> [Required action] Please report how many lines in the records below contain the word "memset", giving only that number.

> [Provided data]
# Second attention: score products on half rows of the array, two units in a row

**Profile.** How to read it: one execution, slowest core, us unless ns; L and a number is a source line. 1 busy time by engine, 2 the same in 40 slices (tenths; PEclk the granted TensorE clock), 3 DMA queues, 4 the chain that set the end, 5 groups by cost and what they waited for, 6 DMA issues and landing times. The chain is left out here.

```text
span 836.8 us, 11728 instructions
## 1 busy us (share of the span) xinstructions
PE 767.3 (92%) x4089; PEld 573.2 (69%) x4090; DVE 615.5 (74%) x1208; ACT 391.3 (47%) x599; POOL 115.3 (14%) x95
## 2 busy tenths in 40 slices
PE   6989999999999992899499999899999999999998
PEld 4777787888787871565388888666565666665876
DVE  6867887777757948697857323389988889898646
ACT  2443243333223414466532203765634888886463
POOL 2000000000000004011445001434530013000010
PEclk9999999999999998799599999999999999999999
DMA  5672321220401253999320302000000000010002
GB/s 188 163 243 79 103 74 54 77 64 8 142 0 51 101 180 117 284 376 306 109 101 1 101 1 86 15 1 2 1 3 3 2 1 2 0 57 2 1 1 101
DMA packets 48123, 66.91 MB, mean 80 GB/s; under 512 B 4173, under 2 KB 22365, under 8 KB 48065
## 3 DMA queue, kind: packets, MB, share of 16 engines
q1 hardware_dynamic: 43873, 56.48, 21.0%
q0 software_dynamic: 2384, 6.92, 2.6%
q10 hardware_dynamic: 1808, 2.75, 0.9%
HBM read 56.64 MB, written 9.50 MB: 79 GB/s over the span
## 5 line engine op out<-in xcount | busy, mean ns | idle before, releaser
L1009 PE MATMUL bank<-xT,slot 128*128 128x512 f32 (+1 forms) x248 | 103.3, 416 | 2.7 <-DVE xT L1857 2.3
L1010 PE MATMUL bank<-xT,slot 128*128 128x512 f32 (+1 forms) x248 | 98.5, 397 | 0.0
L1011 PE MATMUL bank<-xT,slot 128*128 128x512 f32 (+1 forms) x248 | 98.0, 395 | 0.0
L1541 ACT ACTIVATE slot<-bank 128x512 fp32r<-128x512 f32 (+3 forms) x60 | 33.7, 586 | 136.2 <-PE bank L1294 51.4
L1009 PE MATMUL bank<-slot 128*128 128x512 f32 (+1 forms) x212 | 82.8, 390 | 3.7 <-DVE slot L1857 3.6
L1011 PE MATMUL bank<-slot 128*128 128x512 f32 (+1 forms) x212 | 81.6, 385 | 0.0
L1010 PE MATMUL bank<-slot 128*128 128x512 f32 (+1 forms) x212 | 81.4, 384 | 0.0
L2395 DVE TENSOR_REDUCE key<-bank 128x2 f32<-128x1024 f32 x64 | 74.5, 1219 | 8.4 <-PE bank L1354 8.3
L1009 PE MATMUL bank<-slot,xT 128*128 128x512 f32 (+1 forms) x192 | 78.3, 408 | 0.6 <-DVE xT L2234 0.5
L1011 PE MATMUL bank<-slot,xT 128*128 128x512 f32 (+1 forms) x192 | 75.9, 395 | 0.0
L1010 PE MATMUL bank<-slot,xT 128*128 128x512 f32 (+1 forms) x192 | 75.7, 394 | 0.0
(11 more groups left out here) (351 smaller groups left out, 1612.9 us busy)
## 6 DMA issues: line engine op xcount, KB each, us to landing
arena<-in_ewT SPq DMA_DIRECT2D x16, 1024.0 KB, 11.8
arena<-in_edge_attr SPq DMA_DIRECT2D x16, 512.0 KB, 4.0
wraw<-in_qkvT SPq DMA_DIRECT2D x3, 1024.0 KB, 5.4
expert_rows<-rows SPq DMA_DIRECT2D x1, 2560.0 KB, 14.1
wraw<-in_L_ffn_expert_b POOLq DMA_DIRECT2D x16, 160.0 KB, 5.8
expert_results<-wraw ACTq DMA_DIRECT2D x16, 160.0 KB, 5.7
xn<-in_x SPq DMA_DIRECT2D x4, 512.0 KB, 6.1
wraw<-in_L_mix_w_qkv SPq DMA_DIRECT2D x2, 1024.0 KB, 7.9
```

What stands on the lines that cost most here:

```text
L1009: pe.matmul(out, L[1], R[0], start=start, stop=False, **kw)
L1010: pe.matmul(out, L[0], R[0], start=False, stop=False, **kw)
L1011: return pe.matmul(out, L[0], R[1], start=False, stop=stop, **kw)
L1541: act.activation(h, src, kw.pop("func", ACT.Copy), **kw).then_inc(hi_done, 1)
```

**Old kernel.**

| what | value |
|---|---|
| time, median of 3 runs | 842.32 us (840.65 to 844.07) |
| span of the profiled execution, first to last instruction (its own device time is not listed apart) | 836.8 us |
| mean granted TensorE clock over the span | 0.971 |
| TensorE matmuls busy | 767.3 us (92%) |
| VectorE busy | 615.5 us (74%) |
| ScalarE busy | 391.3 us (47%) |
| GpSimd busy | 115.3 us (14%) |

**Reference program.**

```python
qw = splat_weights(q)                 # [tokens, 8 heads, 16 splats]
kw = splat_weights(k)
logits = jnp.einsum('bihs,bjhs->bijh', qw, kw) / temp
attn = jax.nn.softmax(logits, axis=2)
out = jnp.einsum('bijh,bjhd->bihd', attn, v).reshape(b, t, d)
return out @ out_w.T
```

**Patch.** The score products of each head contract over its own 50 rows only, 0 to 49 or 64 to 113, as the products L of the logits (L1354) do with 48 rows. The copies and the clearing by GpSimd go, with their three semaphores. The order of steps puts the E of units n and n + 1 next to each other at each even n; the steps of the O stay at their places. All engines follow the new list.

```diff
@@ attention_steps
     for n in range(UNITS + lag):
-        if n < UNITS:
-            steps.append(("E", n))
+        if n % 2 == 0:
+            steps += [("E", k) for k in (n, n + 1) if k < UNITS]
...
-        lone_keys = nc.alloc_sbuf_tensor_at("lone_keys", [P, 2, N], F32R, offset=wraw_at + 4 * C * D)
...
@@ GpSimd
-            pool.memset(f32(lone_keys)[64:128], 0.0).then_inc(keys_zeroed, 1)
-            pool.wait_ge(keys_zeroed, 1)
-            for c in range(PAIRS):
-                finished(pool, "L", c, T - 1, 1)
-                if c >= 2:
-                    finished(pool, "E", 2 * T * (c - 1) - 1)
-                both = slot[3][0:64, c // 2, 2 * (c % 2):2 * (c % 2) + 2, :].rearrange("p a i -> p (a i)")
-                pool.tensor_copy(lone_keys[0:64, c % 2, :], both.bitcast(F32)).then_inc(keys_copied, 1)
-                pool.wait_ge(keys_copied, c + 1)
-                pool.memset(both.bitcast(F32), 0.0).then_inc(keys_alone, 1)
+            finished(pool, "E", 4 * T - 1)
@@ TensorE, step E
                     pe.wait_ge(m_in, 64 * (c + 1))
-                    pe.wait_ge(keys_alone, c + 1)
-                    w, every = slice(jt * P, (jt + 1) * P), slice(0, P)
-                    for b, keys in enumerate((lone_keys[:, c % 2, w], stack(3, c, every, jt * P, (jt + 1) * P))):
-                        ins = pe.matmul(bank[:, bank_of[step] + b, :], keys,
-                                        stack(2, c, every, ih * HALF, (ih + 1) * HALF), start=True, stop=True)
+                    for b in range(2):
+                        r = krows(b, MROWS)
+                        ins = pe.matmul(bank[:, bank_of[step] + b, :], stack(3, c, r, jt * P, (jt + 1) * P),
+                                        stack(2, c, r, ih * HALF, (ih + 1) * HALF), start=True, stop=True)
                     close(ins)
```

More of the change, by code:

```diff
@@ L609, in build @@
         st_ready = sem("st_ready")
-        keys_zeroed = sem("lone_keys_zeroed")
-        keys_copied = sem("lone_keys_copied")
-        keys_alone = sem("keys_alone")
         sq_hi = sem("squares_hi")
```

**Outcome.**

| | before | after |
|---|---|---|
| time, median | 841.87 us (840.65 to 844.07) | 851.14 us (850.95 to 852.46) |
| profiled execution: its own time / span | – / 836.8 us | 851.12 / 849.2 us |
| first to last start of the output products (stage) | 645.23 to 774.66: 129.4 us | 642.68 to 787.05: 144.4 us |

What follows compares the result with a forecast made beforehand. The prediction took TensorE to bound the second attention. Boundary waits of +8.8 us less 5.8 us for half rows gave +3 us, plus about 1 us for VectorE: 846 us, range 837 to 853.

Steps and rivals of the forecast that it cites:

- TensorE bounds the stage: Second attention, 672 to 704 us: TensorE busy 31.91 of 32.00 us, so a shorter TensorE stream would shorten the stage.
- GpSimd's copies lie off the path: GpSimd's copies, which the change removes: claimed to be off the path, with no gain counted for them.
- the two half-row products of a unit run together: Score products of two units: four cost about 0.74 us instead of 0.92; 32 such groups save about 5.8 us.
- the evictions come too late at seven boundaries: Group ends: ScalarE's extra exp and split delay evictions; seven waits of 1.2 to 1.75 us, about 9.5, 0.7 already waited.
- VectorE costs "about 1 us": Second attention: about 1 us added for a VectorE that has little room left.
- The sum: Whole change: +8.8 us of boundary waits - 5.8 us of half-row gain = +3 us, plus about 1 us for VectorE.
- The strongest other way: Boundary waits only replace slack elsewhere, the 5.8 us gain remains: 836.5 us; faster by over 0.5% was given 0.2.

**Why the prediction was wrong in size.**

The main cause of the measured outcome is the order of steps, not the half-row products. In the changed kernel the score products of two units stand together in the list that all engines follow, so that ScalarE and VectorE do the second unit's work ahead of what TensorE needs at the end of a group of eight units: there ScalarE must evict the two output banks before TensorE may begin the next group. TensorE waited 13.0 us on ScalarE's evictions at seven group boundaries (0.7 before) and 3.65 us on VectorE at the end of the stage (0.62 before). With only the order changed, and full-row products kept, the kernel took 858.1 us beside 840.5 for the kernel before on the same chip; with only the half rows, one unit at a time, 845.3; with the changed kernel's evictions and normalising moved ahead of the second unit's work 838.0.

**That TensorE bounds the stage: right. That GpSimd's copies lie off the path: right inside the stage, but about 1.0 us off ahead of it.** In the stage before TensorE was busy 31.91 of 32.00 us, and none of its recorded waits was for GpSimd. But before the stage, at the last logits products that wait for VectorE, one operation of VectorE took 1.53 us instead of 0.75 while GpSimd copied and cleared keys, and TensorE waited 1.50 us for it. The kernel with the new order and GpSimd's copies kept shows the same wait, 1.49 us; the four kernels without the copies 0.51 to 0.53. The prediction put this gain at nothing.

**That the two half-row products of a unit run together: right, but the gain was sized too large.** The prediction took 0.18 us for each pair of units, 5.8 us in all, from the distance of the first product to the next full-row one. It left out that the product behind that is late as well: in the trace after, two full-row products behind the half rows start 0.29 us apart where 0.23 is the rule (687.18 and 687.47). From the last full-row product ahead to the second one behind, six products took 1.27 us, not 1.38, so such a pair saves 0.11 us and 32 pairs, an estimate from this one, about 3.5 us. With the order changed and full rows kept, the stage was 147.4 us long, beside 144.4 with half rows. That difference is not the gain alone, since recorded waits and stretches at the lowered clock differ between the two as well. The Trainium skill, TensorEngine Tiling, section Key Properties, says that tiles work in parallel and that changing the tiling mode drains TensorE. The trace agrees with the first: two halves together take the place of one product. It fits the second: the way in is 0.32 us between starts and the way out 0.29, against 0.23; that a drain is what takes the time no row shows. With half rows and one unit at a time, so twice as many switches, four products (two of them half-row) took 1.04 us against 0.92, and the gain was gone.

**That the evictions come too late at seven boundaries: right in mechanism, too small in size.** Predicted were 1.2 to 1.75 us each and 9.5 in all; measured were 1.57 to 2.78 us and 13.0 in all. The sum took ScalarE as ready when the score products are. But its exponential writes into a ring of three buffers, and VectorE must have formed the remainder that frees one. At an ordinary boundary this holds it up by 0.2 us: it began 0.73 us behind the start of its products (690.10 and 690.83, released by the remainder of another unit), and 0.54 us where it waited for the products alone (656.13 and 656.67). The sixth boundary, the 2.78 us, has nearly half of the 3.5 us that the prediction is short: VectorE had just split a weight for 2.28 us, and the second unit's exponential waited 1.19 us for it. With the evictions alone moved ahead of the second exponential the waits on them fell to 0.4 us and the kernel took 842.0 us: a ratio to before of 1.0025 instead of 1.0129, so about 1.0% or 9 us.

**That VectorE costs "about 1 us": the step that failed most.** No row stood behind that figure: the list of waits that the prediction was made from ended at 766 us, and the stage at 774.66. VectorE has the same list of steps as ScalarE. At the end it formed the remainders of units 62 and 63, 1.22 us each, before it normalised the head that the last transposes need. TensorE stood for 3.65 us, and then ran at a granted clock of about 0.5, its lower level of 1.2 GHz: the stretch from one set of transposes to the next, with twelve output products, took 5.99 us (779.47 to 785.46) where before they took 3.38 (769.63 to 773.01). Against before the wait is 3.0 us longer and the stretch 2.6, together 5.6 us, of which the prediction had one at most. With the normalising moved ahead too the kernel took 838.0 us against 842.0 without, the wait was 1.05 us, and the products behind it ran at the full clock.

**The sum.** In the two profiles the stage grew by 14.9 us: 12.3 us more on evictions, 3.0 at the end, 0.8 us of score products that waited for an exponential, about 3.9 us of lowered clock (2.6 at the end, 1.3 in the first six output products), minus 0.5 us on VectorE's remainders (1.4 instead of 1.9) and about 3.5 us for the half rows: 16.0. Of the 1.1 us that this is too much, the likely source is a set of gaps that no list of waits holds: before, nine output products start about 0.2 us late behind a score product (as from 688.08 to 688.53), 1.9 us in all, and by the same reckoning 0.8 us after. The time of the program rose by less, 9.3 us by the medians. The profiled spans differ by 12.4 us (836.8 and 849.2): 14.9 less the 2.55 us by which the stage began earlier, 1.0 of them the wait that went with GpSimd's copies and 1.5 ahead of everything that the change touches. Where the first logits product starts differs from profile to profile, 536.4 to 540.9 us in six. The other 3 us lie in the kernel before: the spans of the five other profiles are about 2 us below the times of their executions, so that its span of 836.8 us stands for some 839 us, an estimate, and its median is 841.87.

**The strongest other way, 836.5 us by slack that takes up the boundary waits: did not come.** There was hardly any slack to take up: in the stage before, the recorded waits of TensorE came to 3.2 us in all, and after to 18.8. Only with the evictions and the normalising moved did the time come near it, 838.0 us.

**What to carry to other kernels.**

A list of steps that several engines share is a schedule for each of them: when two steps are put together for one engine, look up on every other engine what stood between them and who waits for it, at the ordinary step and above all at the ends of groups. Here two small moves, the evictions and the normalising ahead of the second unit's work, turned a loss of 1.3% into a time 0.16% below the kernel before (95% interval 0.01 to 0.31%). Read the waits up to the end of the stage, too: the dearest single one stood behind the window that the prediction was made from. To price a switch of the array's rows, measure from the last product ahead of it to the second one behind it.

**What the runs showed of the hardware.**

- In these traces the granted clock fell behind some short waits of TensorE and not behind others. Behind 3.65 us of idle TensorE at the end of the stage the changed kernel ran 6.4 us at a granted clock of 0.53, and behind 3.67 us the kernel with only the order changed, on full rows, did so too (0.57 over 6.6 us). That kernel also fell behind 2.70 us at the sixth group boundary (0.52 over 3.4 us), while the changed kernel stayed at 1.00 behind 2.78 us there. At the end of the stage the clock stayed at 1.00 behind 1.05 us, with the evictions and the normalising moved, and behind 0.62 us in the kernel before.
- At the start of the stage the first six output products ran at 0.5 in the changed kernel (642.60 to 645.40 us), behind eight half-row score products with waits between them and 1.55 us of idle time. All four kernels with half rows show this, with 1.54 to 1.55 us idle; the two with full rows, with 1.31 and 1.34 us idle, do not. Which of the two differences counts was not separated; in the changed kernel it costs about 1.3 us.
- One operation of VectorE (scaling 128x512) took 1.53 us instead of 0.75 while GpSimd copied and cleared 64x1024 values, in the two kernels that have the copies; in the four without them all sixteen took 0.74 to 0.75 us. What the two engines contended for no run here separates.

> [Answer for the task] 2